SUPPLIED ENTRIES:
▼▼▼

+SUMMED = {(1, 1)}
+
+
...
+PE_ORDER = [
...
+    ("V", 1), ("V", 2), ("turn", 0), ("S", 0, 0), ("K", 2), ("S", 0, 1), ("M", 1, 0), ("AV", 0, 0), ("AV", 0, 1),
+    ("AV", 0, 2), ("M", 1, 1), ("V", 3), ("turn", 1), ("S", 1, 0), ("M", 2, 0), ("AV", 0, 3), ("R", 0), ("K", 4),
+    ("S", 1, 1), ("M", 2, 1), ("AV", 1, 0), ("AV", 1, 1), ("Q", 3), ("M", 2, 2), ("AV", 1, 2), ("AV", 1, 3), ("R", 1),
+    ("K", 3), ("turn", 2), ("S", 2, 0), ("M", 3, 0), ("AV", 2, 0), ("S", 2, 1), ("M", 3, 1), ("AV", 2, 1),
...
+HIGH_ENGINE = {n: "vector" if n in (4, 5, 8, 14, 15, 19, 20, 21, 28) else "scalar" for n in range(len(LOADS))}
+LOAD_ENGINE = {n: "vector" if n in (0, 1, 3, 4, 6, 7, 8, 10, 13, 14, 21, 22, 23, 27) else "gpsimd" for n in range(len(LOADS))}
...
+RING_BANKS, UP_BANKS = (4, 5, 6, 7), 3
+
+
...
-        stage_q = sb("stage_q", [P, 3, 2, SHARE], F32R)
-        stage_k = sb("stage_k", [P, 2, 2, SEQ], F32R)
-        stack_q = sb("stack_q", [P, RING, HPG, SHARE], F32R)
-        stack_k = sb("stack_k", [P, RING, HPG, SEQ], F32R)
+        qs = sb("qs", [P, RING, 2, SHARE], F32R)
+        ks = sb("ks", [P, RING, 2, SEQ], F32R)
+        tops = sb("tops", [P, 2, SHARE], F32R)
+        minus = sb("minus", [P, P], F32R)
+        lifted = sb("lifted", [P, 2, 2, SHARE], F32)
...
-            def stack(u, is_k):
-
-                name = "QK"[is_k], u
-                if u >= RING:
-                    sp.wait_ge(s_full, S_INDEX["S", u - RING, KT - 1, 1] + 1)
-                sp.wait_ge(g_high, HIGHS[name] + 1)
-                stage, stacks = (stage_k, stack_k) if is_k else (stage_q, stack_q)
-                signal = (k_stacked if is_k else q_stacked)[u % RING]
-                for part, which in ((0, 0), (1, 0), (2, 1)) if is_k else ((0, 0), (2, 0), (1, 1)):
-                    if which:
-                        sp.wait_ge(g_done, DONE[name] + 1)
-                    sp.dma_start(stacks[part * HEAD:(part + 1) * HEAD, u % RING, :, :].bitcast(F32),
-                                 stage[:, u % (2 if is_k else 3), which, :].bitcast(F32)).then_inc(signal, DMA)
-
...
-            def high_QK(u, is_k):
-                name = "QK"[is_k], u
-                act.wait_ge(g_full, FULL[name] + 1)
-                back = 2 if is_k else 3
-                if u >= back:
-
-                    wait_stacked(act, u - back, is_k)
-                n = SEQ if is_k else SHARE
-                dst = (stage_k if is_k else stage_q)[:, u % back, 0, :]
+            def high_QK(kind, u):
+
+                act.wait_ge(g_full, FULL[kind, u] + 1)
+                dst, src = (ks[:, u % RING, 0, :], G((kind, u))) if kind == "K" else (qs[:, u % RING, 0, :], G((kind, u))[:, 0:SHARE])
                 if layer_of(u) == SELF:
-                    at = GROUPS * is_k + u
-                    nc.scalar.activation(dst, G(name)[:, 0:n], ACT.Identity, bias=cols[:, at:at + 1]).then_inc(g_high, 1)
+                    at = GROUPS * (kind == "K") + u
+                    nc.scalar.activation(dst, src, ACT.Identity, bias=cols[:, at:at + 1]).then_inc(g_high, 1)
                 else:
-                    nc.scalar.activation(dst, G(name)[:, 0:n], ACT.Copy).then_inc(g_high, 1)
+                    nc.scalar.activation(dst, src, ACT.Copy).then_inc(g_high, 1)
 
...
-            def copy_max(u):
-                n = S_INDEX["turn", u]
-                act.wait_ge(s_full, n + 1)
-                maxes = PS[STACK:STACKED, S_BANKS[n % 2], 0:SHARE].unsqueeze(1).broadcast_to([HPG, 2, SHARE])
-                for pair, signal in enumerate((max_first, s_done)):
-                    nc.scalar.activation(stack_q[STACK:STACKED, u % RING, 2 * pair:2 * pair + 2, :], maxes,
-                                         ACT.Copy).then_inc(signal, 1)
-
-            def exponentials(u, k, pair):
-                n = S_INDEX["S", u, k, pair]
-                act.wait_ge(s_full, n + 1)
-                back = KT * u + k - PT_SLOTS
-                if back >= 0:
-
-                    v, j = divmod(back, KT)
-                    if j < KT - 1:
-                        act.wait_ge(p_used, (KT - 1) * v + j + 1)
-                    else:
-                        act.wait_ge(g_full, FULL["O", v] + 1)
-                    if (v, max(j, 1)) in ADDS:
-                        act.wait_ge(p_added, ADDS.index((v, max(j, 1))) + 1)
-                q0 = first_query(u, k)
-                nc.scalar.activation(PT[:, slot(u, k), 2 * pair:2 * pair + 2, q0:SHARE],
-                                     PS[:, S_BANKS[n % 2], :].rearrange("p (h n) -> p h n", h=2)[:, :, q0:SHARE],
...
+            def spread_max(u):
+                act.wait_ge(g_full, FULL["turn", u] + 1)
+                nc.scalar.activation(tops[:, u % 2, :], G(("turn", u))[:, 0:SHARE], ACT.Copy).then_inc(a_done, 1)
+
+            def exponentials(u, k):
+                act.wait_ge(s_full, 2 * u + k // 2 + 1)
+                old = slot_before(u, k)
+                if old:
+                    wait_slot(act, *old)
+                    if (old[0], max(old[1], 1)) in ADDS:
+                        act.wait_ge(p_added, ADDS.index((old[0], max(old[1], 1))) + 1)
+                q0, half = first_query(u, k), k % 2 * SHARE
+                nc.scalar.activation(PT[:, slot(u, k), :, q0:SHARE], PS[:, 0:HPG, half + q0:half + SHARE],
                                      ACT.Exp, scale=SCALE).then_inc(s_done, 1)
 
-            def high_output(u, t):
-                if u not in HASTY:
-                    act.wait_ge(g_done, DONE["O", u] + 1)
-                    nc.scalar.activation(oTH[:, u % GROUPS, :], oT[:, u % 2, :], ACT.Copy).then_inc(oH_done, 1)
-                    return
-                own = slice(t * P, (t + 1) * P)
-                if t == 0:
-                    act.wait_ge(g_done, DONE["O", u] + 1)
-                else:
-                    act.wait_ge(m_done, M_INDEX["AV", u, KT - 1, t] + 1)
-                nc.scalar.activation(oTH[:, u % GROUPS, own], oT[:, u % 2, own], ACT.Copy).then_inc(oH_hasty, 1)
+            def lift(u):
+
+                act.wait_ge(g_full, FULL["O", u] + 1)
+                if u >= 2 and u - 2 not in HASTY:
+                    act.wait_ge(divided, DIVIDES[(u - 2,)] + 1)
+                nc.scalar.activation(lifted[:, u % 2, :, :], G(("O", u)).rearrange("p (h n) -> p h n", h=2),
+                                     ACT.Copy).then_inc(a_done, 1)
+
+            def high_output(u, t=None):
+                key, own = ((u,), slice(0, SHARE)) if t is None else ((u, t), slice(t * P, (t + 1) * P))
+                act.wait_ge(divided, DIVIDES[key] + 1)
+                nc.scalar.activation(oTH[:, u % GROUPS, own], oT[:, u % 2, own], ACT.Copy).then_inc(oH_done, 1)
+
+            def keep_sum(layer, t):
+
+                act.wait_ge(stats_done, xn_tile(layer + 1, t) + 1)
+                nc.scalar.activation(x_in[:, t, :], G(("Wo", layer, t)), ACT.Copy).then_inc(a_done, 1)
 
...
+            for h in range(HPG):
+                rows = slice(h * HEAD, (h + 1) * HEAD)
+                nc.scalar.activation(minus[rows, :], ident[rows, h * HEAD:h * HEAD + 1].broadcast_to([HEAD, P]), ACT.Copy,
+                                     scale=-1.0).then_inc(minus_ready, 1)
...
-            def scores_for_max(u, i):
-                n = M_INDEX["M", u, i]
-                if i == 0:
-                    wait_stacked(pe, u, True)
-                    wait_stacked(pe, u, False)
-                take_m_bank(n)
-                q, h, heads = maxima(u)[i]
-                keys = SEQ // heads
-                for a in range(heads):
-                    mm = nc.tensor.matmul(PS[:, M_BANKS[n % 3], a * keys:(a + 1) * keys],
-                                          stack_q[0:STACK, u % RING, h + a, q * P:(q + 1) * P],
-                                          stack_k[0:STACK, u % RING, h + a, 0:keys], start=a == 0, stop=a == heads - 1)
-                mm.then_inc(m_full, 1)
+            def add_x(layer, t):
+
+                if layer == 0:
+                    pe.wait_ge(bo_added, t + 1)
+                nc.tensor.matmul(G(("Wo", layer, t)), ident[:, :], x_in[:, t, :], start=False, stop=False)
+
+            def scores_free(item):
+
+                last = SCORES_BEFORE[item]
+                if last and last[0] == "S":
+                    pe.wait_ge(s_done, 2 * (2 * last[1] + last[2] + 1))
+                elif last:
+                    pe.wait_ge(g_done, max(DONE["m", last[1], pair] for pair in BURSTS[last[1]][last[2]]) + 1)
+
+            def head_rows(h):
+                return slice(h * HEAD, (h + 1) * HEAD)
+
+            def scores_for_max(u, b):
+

▲▲▲

PROBLEM TO SOLVE:
Wherever the string "maxes" is found in the listing above, copy the line that contains it.

ANSWER:
-                maxes = PS[STACK:STACKED, S_BANKS[n % 2], 0:SHARE].unsqueeze(1).broadcast_to([HPG, 2, SHARE])
-                    nc.scalar.activation(stack_q[STACK:STACKED, u % RING, 2 * pair:2 * pair + 2, :], maxes,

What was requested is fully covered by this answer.